*TASK PROMPT:*
Reproduce word for word the lines between those holding "1. The hunks, in order." and "3. Do the loads", inclusive, and nothing else from the data below.

*PROVIDED MATERIAL:*
------------------------------------------------------------

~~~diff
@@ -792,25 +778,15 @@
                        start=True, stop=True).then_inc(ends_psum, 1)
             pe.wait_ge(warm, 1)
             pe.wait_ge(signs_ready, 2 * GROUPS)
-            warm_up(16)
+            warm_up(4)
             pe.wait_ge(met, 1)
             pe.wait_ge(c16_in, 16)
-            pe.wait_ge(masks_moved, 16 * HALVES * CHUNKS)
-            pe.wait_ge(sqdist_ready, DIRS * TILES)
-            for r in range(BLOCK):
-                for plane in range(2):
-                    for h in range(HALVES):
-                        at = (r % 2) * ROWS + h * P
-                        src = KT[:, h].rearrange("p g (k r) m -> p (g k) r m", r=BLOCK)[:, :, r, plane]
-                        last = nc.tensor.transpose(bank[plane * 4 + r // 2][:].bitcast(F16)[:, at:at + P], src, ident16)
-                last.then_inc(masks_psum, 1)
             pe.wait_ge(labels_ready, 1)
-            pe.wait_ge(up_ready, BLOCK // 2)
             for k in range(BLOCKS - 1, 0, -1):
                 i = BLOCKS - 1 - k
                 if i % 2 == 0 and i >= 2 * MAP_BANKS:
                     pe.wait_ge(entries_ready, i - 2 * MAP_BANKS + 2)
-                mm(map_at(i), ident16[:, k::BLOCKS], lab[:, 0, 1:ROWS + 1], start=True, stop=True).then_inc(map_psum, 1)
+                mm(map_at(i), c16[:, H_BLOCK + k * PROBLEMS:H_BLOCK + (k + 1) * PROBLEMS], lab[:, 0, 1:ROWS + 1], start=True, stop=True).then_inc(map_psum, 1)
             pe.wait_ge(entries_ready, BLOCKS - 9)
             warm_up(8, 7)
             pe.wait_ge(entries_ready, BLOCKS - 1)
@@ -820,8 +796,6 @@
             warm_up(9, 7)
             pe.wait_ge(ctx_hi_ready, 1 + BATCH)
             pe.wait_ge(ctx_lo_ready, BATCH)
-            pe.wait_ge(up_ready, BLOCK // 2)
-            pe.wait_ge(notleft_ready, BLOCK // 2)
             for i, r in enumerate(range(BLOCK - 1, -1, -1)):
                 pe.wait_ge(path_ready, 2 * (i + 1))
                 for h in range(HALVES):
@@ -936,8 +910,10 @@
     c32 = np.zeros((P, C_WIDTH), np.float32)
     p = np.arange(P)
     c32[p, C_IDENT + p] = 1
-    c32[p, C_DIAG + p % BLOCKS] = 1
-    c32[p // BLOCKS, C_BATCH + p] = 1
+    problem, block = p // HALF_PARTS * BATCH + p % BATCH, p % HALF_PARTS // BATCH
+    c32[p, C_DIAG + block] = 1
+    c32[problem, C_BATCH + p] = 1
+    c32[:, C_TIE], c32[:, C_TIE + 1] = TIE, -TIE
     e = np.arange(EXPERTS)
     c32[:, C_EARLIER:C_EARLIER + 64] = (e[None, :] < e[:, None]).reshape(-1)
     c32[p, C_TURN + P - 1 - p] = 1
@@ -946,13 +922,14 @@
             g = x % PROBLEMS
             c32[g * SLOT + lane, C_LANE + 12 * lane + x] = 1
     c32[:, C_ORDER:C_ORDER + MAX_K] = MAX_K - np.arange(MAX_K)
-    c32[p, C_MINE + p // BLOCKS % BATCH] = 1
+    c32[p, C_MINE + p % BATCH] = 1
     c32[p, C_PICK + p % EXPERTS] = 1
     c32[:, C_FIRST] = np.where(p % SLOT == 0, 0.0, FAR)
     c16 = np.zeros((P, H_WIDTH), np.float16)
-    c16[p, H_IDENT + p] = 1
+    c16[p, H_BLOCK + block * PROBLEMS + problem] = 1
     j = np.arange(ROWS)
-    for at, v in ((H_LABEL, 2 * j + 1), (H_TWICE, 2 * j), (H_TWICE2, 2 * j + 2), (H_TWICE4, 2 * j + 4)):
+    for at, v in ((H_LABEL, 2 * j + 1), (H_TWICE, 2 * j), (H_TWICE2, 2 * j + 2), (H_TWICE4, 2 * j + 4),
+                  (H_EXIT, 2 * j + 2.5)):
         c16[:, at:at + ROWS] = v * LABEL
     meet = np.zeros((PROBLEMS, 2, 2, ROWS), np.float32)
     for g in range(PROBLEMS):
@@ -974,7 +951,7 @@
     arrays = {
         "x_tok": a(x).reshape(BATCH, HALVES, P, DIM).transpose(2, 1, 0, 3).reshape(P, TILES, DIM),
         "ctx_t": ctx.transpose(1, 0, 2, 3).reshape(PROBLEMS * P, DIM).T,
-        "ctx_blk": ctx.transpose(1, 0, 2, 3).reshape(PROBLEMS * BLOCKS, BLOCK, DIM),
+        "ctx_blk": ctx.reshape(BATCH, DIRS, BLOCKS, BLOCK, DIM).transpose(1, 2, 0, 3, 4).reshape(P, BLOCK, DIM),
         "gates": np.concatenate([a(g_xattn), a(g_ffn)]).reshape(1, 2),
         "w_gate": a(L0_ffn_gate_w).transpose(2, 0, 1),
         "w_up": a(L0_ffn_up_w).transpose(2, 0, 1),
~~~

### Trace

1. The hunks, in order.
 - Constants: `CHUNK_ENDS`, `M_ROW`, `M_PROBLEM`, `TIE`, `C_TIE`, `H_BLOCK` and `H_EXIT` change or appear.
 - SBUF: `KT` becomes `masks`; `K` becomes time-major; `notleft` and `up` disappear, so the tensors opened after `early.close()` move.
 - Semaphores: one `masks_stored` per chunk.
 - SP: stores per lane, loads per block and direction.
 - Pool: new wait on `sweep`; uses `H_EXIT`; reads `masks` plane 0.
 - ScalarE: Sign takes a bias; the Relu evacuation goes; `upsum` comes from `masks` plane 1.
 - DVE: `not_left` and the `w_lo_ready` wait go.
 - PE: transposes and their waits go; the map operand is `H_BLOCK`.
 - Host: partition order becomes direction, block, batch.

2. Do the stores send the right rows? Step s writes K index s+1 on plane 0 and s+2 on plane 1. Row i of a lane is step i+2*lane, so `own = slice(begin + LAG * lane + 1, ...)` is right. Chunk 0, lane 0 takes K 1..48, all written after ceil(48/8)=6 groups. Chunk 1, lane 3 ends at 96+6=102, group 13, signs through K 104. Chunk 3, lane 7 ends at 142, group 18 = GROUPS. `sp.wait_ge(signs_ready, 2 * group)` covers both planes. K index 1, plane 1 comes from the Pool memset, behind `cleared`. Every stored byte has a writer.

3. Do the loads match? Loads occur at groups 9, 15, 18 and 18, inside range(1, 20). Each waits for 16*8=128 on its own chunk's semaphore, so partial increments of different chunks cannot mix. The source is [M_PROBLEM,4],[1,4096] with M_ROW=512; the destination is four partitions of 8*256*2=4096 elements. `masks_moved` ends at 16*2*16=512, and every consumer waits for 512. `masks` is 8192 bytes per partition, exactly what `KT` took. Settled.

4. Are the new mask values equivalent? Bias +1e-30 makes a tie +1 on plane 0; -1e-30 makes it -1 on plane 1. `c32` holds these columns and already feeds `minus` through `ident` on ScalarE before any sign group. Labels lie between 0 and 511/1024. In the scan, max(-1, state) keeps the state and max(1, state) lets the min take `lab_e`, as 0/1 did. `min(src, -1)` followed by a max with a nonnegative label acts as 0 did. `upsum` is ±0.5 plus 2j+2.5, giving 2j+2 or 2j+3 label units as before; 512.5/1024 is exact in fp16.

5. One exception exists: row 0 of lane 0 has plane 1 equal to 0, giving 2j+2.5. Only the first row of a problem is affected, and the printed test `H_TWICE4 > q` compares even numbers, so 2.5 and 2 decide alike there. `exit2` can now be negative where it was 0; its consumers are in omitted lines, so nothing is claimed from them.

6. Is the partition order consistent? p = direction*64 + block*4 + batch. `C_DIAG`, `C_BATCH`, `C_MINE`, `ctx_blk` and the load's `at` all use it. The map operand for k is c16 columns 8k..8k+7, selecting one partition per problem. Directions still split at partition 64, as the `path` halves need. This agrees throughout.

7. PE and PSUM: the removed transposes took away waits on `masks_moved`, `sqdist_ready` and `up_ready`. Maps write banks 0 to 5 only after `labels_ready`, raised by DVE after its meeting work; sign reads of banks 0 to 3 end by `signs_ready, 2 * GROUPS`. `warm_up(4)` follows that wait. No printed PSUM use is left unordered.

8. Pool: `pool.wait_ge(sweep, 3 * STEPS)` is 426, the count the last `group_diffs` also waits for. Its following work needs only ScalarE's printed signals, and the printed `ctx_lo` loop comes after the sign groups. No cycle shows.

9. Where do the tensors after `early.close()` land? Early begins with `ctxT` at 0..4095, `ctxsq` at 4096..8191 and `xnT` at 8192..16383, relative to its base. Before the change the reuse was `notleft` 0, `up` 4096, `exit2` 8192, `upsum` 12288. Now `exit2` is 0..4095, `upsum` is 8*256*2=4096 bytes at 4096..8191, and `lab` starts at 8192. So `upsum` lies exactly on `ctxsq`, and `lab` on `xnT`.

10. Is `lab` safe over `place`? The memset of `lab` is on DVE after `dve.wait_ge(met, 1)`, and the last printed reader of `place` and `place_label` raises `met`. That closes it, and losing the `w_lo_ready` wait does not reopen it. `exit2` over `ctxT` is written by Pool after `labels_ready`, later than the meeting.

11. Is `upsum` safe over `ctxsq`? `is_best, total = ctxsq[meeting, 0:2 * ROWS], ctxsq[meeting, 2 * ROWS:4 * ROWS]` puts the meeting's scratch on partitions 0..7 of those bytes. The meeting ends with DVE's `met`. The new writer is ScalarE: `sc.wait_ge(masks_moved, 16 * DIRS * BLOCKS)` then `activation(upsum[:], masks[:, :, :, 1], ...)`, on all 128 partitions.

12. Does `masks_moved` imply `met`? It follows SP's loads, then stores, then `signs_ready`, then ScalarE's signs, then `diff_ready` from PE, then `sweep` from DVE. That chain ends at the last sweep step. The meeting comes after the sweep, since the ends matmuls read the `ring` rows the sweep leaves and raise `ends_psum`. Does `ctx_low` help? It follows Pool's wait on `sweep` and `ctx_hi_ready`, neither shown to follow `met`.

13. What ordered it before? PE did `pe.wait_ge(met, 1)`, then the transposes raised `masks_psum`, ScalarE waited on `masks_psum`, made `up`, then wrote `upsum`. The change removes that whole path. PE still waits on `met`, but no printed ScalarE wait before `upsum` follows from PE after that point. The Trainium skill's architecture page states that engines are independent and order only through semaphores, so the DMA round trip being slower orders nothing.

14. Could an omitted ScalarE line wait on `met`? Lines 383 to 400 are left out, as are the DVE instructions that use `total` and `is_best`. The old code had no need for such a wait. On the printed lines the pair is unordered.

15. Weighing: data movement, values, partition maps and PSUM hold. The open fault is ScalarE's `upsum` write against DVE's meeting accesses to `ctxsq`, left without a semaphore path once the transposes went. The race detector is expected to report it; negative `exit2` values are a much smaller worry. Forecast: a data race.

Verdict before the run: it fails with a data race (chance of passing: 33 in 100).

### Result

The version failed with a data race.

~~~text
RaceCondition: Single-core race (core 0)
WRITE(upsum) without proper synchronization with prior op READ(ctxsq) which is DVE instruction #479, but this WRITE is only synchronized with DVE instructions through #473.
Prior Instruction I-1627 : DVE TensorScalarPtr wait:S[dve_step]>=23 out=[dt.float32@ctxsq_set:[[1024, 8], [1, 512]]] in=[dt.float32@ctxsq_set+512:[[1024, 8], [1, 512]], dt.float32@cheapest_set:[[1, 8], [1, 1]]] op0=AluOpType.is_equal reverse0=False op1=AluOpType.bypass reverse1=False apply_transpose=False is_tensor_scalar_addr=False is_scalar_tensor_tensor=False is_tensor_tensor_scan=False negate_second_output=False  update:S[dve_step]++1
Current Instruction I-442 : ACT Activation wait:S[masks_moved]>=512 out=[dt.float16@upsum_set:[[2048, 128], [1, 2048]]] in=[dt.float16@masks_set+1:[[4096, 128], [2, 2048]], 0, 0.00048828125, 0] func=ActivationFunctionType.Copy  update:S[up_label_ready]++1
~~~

------------------------------------------------------------

*ANSWER:*
1. The hunks, in order.
 - Constants: `CHUNK_ENDS`, `M_ROW`, `M_PROBLEM`, `TIE`, `C_TIE`, `H_BLOCK` and `H_EXIT` change or appear.
 - SBUF: `KT` becomes `masks`; `K` becomes time-major; `notleft` and `up` disappear, so the tensors opened after `early.close()` move.
 - Semaphores: one `masks_stored` per chunk.
 - SP: stores per lane, loads per block and direction.
 - Pool: new wait on `sweep`; uses `H_EXIT`; reads `masks` plane 0.
 - ScalarE: Sign takes a bias; the Relu evacuation goes; `upsum` comes from `masks` plane 1.
 - DVE: `not_left` and the `w_lo_ready` wait go.
 - PE: transposes and their waits go; the map operand is `H_BLOCK`.
 - Host: partition order becomes direction, block, batch.

2. Do the stores send the right rows? Step s writes K index s+1 on plane 0 and s+2 on plane 1. Row i of a lane is step i+2*lane, so `own = slice(begin + LAG * lane + 1, ...)` is right. Chunk 0, lane 0 takes K 1..48, all written after ceil(48/8)=6 groups. Chunk 1, lane 3 ends at 96+6=102, group 13, signs through K 104. Chunk 3, lane 7 ends at 142, group 18 = GROUPS. `sp.wait_ge(signs_ready, 2 * group)` covers both planes. K index 1, plane 1 comes from the Pool memset, behind `cleared`. Every stored byte has a writer.

3. Do the loads match? Loads occur at groups 9, 15, 18 and 18, inside range(1, 20). Each waits for 16*8=128 on its own chunk's semaphore, so partial increments of different chunks cannot mix. The source is [M_PROBLEM,4],[1,4096] with M_ROW=512; the destination is four partitions of 8*256*2=4096 elements. `masks_moved` ends at 16*2*16=512, and every consumer waits for 512. `masks` is 8192 bytes per partition, exactly what `KT` took. Settled.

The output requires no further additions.